Они с Тёмой Тошиным сидели в университетской столовой. Тошин с аппетитом поедал макароны с тефтелями, а Глеб с тоской наблюдал за ним. Самому в горло ничего не лезло, хотя когда он ел? Вчера только. И всё равно не хотелось.

– Да точно услышала. У неё физия такая сделалась, – Глеб неопределённо махнул рукой вокруг лица. – Неописуемая. Короче, надо видеть.

– Офигеть, она тебя довела!

– Не то слово. Знаешь, по-моему, Фурцева реально шизо. Слышал бы ты, Тёмыч, какой бред она несла.

– А я не удивлён, кстати. Я всегда говорил, что у неё крыша едет.

– Да там не то что едет, там вообще, по ходу, крыши давно нет. Обозвала меня, коза, подонком аморальным. Прикинь? Ну прогулял я её пары – это, конечно, капец как аморально. Какую-то ересь мне задвигала, мол, к кому я теперь буду приставать, чтобы она мне поставила экзамен.

– В смысле, приставать? – спросил с набитым ртом Тошин.

– В смысле, домогаться.

– А к кому ты домогался?

– Да ни к кому, разумеется!
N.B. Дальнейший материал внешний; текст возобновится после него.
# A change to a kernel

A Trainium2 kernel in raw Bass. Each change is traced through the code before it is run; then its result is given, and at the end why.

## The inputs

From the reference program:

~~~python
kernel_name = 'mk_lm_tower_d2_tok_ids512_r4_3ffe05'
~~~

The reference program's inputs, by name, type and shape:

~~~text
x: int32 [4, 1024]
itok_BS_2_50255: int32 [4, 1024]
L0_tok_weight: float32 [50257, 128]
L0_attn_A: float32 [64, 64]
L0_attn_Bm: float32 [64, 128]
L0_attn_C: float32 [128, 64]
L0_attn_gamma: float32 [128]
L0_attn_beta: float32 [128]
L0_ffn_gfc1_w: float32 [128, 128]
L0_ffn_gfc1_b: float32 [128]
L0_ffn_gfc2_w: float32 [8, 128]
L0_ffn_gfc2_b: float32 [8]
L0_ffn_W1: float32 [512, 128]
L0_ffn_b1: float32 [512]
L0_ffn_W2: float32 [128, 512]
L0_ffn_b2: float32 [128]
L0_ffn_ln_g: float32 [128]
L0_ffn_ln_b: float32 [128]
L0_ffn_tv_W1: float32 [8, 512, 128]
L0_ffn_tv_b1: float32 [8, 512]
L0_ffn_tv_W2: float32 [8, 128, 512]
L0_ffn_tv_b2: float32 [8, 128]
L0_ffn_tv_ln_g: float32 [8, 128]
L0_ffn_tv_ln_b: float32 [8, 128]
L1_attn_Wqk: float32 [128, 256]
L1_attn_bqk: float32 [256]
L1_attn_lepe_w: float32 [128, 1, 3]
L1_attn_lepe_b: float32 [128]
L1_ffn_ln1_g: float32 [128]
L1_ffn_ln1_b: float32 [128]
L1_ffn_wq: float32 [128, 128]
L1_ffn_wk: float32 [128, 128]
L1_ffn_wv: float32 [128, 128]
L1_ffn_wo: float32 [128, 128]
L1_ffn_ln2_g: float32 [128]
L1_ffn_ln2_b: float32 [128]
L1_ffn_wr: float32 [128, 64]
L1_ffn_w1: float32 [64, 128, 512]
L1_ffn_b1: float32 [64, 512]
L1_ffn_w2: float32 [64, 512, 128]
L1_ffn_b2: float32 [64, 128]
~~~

Говорю же, она бредит.

– Ну да… – Тёма отодвинул пустую тарелку, выдул в два глотка компот.

– Ненавижу её. Прямо вот тут печёт, – Глеб несильно стукнул себя кулаком по груди. – Смотрю в эти её злющие зенки и… придушить охота.

– Слушай, а если тебе после отчисления снова восстановиться? Ты же говоришь, Игорь Матвеич с тобой нормально. Не призовут ведь тогда.

– Нееет. Думаешь, я не узнавал, не искал варианты? Я уже даже к юристам на консультацию ходил.

– И что выяснил?

– Да ничего хорошего. Если отчисляют по инициативе вуза, то хрен тебе, а не отсрочка, даже если почти сразу восстановишься. Потому, как только меня отчислят, так сразу и загребут. Как раз весенний призыв с первого апреля пойдёт.

– Так сессия у нас только в конце мая начнётся, протяни как-нибудь до июня.

– Так и призыв не три дня, а аж до середины июля. Так что я всяко попаду.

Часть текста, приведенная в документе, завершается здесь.